= Julian Spalding =

British curator

Julian Spalding (born 15 June 1947 in Lewisham, south London) is an English art critic, writer, broadcaster and a former curator. Considered to be a controversial maverick and outspoken critic of the art world, he has frequently contributed to arts, news and current affairs programmes on radio and TV.

==Early life and education==

Spalding grew up on a council estate in St Mary Cray, south London. His upbringing there played an important part in shaping his subsequent outlook, particularly with regard to understanding how social inequality and cultural deprivation have a negative impact on people's lives.

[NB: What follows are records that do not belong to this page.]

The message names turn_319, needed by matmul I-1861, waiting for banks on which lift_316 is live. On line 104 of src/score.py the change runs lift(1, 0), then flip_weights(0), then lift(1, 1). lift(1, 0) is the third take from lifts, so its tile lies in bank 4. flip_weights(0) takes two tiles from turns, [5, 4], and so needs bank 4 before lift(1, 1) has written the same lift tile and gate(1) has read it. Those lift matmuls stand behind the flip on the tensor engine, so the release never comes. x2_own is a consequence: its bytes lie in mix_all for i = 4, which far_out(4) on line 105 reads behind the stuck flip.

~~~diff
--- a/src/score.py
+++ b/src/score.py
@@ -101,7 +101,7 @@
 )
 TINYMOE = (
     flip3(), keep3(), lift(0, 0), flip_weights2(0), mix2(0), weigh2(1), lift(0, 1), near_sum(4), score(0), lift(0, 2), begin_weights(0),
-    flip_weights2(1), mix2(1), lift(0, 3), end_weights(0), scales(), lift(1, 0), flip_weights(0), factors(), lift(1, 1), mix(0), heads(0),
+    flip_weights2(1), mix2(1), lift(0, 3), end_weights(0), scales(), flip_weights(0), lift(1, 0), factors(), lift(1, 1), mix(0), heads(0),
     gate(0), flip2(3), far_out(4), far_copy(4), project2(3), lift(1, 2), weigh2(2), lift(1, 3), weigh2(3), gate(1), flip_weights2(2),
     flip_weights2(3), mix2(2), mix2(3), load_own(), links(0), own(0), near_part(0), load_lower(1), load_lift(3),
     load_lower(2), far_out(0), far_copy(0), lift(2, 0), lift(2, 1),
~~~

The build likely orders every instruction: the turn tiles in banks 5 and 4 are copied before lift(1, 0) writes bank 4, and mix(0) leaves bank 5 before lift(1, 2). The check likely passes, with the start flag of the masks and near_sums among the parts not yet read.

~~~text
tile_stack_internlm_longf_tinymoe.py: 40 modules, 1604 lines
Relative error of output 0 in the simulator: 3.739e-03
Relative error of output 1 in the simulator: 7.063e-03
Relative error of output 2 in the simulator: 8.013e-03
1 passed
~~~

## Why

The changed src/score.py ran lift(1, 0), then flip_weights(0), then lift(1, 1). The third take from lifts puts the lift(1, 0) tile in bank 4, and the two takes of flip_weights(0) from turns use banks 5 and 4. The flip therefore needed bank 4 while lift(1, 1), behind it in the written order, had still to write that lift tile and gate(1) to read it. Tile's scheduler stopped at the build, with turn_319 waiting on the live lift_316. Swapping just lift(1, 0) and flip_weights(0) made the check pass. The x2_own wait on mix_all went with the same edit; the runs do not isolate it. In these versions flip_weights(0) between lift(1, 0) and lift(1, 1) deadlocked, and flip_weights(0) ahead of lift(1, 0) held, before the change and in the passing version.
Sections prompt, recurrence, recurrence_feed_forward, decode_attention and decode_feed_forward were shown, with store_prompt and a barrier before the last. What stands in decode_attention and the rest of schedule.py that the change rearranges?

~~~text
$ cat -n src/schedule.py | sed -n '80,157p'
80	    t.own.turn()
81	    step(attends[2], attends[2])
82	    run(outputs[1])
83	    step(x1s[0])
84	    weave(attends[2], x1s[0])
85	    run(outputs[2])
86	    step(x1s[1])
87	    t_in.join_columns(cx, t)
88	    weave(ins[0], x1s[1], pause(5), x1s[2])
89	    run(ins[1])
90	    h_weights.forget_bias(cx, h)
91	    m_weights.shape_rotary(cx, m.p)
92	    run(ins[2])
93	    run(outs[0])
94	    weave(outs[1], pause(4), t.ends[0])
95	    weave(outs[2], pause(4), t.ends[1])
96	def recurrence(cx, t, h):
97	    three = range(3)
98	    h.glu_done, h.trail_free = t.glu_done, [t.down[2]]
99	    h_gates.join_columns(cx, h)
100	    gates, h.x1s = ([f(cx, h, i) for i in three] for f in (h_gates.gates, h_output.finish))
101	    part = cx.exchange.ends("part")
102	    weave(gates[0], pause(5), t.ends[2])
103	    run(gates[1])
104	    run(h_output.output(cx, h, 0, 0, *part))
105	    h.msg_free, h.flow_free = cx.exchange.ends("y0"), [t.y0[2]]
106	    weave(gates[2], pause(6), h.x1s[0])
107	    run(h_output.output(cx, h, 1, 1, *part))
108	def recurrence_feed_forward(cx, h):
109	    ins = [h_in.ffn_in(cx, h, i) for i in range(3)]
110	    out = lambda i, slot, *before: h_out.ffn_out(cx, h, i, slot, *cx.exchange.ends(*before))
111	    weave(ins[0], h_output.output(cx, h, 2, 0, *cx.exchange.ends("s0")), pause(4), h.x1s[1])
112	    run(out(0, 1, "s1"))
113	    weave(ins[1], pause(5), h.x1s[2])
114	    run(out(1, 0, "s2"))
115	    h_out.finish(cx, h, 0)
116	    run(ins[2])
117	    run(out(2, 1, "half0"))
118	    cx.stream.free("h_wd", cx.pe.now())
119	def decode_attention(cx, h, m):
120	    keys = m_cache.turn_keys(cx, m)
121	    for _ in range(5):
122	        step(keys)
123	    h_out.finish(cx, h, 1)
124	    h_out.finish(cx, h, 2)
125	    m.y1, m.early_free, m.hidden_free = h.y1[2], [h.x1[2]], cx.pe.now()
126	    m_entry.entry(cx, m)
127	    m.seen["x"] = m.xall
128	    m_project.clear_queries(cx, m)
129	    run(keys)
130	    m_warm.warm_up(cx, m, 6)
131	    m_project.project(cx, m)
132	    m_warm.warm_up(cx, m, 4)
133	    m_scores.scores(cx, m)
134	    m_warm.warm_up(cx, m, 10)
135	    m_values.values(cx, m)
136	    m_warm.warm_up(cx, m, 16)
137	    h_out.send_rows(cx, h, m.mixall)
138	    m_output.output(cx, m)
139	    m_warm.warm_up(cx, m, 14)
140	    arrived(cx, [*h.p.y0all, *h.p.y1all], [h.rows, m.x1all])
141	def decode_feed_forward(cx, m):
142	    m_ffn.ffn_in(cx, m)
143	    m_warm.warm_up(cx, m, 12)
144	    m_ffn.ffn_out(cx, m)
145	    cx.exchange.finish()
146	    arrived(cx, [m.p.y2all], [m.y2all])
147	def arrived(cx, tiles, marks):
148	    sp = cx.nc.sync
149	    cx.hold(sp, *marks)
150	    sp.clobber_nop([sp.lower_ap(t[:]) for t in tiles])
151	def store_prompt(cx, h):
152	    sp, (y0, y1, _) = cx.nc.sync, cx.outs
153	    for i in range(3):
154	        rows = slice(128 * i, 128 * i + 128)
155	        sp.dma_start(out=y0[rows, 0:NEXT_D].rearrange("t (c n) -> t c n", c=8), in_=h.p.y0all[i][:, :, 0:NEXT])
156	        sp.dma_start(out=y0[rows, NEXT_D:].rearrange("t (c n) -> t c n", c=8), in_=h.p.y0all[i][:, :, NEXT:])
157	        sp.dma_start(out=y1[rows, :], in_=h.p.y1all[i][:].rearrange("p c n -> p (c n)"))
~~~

He studied art history at the University of Nottingham and art at Nottingham Art College, and after a brief spell as an artist and designer he chose to work in museums and galleries. Spalding started as an art assistant at museums in Leicester and Durham before becoming director of galleries for Sheffield, and then Manchester. In 1989 he was appointed director of Glasgow Museums, responsible for the largest collection managed by a local authority and Kelvingrove Art Gallery and Museum.

==Career==

During his career as a curator he established several award-winning, innovative galleries and museum services, including the Ruskin Gallery in Sheffield; the St Mungo Museum of Religious Life and Art and The Gallery of Modern Art (GoMA) in Glasgow; and the Open Museum. In 2000, he also instigated the now international Campaign for Drawing.

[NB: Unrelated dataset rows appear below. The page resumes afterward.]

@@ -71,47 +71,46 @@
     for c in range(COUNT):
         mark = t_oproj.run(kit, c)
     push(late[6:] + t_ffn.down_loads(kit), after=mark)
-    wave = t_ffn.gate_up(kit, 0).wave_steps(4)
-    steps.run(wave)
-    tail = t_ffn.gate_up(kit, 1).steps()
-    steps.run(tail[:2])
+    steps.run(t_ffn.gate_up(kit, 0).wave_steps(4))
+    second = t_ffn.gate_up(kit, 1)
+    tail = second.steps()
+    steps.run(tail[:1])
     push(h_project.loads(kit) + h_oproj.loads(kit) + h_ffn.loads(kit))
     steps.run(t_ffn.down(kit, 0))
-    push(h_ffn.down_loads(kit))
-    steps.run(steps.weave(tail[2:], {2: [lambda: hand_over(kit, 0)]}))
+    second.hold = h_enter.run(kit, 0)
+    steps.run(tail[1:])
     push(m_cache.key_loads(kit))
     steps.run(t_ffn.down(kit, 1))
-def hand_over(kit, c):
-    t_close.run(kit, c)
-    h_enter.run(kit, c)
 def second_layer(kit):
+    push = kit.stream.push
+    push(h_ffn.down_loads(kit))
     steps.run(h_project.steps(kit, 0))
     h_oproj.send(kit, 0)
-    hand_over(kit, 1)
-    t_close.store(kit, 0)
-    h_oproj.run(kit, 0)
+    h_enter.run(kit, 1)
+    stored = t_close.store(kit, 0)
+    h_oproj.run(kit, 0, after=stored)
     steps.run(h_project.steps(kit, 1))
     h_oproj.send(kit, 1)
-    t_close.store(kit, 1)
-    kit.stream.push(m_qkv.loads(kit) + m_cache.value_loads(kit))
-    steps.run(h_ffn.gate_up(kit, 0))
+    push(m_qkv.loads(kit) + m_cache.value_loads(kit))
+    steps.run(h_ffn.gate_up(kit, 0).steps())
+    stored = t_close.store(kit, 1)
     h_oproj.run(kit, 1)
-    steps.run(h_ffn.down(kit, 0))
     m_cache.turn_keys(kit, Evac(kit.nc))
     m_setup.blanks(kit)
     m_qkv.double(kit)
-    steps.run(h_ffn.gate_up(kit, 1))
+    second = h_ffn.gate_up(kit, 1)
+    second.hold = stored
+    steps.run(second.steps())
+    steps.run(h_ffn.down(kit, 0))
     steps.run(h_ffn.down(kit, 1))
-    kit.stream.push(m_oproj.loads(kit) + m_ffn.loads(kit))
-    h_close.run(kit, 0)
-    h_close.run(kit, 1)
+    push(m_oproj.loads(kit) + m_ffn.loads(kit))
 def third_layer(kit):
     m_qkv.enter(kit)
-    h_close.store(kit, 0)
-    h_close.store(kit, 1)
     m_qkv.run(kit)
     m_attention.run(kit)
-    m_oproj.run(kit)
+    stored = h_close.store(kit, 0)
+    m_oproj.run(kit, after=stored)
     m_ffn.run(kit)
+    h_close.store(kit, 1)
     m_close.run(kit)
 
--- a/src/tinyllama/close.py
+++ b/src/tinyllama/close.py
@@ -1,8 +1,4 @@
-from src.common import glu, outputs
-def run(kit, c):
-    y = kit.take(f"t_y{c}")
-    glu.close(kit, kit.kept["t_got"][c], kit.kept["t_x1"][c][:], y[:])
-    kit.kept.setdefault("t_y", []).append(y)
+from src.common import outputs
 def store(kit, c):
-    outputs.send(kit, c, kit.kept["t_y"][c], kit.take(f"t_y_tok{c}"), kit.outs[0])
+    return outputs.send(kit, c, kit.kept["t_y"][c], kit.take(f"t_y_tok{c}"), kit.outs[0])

In 1999, he was awarded the Lord Provost's Prize for Services to the Visual Arts in Glasgow for his directorship of Glasgow Art Galleries and Museums, although his curatorial career was cut short the same year when his post, along with others, was abolished by Glasgow City Council. Spalding subsequently spoke internationally and advised museums and galleries about new and innovative approaches, later outlined as what he describes as a practical philosophy in his 2002 book The Poetic Museum. He is also a Companion of the Guild of St George, and served as Master from 1996 to 2005.

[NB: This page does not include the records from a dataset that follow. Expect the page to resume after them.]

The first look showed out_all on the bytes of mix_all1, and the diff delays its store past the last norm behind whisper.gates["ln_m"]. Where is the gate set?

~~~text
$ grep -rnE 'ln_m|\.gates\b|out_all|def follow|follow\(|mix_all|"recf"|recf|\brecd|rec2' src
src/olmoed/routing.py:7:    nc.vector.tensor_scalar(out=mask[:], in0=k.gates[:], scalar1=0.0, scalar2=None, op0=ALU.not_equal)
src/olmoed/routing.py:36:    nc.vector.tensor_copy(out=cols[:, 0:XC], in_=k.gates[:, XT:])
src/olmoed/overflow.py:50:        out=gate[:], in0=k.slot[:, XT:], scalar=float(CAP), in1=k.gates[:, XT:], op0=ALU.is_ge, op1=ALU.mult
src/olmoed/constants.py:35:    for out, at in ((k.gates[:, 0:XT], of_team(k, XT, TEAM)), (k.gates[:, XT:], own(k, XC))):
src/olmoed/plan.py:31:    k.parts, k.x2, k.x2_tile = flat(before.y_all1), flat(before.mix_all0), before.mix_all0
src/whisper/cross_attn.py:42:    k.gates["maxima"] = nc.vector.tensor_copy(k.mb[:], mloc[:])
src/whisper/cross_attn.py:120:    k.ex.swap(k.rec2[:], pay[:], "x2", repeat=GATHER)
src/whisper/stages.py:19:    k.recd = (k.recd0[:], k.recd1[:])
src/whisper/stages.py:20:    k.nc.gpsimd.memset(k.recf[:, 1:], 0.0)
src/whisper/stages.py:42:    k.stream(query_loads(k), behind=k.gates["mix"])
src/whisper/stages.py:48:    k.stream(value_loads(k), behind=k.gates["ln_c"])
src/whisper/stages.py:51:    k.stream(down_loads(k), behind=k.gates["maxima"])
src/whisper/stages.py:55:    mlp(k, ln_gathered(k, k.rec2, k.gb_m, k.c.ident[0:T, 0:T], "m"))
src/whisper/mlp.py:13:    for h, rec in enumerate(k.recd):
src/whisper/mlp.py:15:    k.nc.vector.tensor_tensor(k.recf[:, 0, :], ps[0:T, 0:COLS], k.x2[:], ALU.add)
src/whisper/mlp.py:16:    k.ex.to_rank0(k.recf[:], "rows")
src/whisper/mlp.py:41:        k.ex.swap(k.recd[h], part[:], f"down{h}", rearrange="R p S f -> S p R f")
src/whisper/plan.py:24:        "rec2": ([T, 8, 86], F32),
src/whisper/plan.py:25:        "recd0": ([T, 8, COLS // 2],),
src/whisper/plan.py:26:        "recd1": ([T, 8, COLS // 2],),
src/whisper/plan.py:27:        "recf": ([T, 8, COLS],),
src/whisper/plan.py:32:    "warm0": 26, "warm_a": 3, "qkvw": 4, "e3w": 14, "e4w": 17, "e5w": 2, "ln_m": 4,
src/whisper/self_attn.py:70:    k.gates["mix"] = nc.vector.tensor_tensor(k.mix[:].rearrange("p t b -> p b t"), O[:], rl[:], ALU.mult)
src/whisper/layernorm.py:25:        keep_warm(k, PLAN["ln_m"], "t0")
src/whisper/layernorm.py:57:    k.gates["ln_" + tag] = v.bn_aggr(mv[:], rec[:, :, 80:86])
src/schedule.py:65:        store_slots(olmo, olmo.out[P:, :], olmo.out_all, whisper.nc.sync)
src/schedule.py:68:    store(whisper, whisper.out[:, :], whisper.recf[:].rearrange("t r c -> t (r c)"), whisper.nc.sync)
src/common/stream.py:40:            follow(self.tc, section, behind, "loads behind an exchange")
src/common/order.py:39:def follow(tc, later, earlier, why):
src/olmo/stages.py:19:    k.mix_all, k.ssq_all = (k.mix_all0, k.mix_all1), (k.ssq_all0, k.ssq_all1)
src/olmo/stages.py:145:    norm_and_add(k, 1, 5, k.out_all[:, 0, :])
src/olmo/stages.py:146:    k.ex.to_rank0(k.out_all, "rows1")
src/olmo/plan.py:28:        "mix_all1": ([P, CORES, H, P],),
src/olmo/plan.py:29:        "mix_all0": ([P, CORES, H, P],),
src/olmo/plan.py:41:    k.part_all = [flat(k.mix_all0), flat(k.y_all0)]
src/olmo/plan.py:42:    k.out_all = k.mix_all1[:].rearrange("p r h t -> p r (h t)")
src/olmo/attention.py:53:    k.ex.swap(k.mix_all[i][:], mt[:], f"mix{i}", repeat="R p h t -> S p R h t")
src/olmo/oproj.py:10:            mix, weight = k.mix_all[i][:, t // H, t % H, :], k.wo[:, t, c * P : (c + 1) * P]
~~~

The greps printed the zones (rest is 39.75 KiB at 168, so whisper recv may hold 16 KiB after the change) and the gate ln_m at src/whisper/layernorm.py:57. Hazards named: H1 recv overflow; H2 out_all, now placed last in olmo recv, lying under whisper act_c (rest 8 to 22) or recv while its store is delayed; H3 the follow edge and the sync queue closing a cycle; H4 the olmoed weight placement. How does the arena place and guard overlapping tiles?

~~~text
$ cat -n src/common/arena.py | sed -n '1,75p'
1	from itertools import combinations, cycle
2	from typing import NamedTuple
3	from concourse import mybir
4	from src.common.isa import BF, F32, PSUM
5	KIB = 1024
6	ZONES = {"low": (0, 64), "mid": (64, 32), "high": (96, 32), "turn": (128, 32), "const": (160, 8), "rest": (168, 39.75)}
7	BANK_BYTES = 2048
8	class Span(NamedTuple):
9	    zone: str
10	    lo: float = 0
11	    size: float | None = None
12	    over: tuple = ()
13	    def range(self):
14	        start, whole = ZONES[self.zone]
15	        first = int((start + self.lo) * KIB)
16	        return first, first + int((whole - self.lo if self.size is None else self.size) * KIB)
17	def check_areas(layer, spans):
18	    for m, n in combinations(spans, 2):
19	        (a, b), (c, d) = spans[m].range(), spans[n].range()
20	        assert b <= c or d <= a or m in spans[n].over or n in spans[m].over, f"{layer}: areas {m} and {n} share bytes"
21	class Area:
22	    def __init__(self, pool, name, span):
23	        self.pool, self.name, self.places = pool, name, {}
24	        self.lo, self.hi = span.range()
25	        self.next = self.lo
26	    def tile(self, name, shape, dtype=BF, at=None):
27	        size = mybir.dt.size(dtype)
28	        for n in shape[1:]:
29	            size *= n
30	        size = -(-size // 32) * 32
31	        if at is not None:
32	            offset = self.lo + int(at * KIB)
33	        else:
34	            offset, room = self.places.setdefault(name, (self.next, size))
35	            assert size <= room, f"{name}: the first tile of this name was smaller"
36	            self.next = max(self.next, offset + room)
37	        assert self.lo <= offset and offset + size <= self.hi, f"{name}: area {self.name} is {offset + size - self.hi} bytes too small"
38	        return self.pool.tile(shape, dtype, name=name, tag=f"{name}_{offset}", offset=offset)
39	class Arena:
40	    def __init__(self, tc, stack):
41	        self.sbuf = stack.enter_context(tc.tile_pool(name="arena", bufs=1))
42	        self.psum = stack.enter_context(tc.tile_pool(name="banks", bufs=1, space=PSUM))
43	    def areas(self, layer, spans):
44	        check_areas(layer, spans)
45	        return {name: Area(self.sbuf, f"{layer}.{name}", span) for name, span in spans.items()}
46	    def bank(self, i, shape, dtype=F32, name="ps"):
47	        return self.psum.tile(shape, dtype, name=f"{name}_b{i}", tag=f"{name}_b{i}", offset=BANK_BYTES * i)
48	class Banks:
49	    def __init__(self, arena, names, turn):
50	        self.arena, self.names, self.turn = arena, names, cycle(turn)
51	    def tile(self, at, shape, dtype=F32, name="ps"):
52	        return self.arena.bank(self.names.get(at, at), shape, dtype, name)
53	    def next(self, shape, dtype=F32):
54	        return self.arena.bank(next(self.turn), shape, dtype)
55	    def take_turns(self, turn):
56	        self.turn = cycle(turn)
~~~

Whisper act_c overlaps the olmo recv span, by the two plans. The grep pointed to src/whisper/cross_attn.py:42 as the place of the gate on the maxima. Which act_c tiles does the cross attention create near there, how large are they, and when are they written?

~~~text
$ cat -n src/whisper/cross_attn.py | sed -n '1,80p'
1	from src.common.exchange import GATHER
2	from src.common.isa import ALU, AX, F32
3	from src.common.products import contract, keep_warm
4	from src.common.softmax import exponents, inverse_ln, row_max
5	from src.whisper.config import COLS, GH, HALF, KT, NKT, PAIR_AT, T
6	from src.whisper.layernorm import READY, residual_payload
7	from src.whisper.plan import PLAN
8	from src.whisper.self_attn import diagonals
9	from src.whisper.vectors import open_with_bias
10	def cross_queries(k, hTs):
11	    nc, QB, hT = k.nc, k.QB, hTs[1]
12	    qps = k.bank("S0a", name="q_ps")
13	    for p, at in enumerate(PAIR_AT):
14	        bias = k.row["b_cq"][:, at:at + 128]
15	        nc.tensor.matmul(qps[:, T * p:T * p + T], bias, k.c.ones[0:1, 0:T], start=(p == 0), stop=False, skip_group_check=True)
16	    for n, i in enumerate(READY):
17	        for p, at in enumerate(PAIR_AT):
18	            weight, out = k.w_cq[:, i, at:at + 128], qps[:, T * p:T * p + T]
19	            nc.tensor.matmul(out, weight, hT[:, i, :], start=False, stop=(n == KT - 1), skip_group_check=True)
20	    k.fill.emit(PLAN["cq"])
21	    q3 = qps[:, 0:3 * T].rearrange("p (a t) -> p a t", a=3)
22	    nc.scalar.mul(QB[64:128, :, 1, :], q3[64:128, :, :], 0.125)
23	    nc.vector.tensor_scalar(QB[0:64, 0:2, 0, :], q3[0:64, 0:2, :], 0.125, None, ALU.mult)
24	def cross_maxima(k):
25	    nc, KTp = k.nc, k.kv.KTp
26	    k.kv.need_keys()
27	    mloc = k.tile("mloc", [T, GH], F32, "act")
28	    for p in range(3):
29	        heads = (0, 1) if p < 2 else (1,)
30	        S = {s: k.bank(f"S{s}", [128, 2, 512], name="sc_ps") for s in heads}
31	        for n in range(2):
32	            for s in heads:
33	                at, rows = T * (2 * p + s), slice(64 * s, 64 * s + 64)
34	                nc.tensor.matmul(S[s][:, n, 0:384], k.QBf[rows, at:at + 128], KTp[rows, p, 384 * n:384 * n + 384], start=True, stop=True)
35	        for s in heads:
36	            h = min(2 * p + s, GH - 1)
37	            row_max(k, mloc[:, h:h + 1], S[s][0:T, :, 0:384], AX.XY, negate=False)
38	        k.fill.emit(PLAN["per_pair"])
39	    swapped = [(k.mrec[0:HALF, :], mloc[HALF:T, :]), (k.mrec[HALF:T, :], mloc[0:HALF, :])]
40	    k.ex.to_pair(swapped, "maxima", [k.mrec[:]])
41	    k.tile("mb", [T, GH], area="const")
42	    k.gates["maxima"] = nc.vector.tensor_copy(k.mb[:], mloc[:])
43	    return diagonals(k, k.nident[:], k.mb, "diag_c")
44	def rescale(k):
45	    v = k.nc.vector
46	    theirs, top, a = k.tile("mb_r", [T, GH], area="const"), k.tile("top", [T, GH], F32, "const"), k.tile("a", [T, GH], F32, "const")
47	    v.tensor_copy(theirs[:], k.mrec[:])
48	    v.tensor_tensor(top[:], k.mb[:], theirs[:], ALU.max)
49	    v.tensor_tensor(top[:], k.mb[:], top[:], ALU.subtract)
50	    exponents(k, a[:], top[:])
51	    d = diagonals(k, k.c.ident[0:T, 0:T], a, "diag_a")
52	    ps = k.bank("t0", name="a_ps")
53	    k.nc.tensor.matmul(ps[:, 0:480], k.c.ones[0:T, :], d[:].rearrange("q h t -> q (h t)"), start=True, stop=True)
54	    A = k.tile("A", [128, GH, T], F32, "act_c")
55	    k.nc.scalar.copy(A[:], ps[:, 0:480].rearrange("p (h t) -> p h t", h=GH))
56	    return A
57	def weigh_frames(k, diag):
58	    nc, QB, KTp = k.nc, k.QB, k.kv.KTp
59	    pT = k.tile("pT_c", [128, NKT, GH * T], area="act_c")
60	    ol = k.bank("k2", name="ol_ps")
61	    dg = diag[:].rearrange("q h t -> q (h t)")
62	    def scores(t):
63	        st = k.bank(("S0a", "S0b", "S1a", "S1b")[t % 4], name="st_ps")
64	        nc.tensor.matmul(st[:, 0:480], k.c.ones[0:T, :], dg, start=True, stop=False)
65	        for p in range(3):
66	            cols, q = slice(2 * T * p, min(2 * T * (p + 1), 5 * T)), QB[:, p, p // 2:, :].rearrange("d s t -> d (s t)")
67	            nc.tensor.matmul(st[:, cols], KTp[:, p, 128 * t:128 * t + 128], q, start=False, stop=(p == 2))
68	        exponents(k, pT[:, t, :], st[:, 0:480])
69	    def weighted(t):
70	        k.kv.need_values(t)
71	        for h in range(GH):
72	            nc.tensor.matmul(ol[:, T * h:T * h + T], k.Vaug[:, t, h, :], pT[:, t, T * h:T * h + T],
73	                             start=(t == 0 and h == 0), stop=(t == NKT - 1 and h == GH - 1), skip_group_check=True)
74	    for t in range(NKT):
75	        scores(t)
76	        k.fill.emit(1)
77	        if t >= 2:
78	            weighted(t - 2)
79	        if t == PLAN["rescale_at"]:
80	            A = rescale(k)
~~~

Since 2001, he has concentrated chiefly on his writing, winning the Banister Fletcher Prize in 2006 for his book The Art of Wonder.

His latest book "Art Exposed" (Pallas Athene) 2023 is an account of his professional life and the many people he has met and has had dealings with, from David Hockney to the Queen, Henri-Cartier Bresson to Niki de St Phalle, Jack Jones to David Bowie.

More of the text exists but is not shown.